Hi Robin. Thanks for your message. Unfortunately I can’t comment on individual cases online. We would need a full consult for that (which I am happy to do if you wish). Lp(a) is definitely a tough issue. It is an independent risk factor for CVD and is very difficult to safely lower. Plus we aren’t even sure if lowering it makes a difference. That’s why I use it as one additional marker in an overall picture and try to help each individual decide how much emphasis to put on it.
How do you lower LP (a)? It seems LP (a) gets pushed into the background. I’m wandering around with levels never seen before and as such am a sitting duck! We know statins don’t lower it. Who is doing the research on it and where are the specialists who know how to treat it? Thanks.
Hi Jan. Great question. Niacin and PCSK9 inhibitors can lower Lp(a). The harder questions is, does that matter? Sam Tsamikas is doing research on Lp(a) and they are developing a new drug to treat it. But again, the bigger questions is going to be does it improve health? For now, I tend to focus on improving all the cardiovascular risk factors, especially when Lp(a) is elevated.
Hi
My doctor put me on statin, I have genetic cholesterol, my sister had two bypasses and died at age 60
Her cholesterol was three times higher than mine and she was on statins for most of her live 40mg dose which affected her muscles so she walked with difficulty
She and my brother has more the genes from my mother where the high cholesterol comes from. blond hair and blue eyes
Me and my two other sisters are more like my dad , brown hair and eyes.
My total cholesterol is 249
HDL 48
LDL 182
Triglycerides 96
This has been exactly the same for most of my life, I am 53 years old.
I never want to take Statins, I lost 66 pounds and still my cholesterol stayed the same.
My mother actually died age 82 and not of her heart, never had any issues or bypasses.
My question is will it really makes a difference taking statins if diet even changed it.
I did take for a month 10mg but could feel its affecting my muscles.
Thanks
Hello Laetitia,
Thank you for your question.

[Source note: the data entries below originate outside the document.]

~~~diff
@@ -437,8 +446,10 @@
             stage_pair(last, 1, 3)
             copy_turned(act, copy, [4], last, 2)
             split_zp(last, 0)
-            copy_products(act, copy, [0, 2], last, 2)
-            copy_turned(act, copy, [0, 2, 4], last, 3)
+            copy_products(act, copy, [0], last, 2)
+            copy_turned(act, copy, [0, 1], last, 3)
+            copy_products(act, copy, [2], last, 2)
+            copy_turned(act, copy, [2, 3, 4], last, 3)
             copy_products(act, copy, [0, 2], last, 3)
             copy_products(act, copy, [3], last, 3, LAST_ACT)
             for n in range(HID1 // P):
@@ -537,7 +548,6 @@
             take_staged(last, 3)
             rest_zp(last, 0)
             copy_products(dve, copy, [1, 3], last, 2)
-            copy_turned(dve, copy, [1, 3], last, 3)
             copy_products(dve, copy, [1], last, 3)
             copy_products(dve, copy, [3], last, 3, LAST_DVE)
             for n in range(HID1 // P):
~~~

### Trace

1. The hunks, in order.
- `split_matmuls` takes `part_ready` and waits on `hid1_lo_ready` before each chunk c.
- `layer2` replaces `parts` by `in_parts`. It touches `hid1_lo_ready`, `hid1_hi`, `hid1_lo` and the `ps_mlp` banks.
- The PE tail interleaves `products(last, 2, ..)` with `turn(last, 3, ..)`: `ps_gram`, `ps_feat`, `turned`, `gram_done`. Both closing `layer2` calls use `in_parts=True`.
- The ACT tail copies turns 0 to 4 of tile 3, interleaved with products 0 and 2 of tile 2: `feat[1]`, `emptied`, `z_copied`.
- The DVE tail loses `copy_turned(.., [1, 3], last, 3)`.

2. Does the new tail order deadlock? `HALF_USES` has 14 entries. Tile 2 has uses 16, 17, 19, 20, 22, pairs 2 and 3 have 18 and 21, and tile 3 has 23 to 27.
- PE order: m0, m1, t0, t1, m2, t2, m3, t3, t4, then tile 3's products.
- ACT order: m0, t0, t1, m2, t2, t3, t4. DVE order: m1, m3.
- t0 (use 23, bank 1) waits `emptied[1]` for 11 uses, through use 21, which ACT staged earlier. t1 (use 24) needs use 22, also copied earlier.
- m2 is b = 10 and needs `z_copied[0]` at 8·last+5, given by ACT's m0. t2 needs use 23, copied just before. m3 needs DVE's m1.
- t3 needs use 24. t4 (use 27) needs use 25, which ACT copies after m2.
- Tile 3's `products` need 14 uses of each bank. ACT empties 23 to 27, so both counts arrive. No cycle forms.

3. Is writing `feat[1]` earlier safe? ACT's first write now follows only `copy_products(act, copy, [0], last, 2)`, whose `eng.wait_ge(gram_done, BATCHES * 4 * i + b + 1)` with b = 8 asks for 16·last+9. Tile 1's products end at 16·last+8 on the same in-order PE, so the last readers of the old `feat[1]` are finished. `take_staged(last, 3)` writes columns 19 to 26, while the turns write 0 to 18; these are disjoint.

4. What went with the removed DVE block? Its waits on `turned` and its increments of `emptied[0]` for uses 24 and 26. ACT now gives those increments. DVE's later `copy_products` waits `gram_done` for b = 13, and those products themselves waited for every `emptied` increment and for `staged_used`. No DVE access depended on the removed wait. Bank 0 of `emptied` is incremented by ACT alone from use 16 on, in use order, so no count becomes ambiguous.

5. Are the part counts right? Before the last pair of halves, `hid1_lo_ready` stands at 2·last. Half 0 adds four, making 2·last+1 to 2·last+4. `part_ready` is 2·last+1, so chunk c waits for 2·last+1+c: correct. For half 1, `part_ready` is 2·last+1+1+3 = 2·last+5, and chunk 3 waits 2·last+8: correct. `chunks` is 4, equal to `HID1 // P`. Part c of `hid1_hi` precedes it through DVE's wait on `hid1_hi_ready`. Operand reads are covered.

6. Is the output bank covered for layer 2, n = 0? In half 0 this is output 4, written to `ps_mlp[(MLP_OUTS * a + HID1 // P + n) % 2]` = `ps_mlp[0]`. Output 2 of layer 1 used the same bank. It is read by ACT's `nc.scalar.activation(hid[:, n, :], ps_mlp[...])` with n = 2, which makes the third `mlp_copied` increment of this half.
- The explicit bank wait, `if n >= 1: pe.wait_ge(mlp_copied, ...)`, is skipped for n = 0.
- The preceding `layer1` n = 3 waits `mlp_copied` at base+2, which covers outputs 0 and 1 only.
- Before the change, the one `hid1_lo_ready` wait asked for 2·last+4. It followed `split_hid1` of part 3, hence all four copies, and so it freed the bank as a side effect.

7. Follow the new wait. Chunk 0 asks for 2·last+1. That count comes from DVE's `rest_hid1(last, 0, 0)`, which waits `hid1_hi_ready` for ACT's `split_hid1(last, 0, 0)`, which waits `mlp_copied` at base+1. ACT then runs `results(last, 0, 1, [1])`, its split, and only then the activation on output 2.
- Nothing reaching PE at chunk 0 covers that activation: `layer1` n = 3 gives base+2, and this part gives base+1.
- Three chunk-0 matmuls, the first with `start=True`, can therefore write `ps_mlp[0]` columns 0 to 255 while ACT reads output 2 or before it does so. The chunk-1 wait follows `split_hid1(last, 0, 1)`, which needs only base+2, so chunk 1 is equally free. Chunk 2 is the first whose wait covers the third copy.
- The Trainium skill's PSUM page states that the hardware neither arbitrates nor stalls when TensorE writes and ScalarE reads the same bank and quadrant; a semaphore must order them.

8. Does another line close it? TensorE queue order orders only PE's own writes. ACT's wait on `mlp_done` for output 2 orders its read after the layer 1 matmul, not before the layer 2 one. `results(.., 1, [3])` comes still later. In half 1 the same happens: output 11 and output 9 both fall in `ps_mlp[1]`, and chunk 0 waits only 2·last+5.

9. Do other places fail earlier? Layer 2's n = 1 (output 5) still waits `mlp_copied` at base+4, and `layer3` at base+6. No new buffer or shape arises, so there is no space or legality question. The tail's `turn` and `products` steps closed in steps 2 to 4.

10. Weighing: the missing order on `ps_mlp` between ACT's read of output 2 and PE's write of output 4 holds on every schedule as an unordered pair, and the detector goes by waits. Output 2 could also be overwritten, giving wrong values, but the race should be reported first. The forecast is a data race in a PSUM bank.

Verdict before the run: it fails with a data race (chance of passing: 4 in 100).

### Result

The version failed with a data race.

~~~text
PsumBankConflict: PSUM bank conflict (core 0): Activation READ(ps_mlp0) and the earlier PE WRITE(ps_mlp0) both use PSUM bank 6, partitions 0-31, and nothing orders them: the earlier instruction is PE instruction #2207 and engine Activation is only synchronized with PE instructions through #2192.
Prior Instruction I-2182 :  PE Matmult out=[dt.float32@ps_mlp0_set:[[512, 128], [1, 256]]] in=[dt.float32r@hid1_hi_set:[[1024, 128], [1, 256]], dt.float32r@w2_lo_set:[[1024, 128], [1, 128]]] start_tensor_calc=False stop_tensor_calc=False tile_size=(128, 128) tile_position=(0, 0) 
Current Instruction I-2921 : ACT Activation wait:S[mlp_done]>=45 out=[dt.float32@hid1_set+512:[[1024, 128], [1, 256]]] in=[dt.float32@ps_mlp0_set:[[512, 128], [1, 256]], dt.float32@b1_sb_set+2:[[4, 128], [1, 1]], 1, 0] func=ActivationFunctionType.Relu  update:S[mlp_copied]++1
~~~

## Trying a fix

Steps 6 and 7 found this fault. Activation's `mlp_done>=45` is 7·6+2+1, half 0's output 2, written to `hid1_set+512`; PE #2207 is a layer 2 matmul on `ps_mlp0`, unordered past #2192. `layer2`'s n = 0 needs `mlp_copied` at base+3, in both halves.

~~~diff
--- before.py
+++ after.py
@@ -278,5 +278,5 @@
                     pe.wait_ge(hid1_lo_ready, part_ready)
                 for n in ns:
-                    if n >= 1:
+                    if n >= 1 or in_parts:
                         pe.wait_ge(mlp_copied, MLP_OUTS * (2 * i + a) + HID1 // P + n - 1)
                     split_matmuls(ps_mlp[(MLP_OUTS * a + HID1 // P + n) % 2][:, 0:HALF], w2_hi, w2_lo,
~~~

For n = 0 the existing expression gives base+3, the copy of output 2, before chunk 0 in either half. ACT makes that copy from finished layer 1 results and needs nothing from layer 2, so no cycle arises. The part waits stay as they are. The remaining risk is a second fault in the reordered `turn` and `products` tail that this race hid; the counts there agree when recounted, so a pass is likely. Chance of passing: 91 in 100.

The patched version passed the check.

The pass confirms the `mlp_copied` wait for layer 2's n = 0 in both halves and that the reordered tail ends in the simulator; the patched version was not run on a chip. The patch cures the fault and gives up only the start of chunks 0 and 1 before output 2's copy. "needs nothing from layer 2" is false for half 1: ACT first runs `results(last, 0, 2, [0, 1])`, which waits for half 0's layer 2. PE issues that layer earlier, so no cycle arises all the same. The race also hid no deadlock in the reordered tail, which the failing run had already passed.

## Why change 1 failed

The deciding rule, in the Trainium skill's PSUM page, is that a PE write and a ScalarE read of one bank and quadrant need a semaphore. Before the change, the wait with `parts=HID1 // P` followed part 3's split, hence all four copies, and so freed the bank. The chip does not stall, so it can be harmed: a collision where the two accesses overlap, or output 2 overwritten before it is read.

This is an interesting topic that deserves a detailed analysis and explanation. We don’t feel the blog is an appropriate forum for this. If you would like a more individualized approach and answer, please feel free to sign up for a one-on-one consultation.
What is your position on fish oil capsules? I have heard they help elevate HDL. Is this true or just a waste of money?
Hi Sonia,
Dr. Scher asked me to relay his response to you:
“Fish oil is an interesting topic. At high enough doses, they can lower triglycerides and raise HDL in some people. The key is understanding if they are right for you, For that, you will need to work with a knowledgeable clinician to weigh the pros and cons.” – Dr. Bret Scher
Thank you for your response. I do plan on checking with my Doctor too.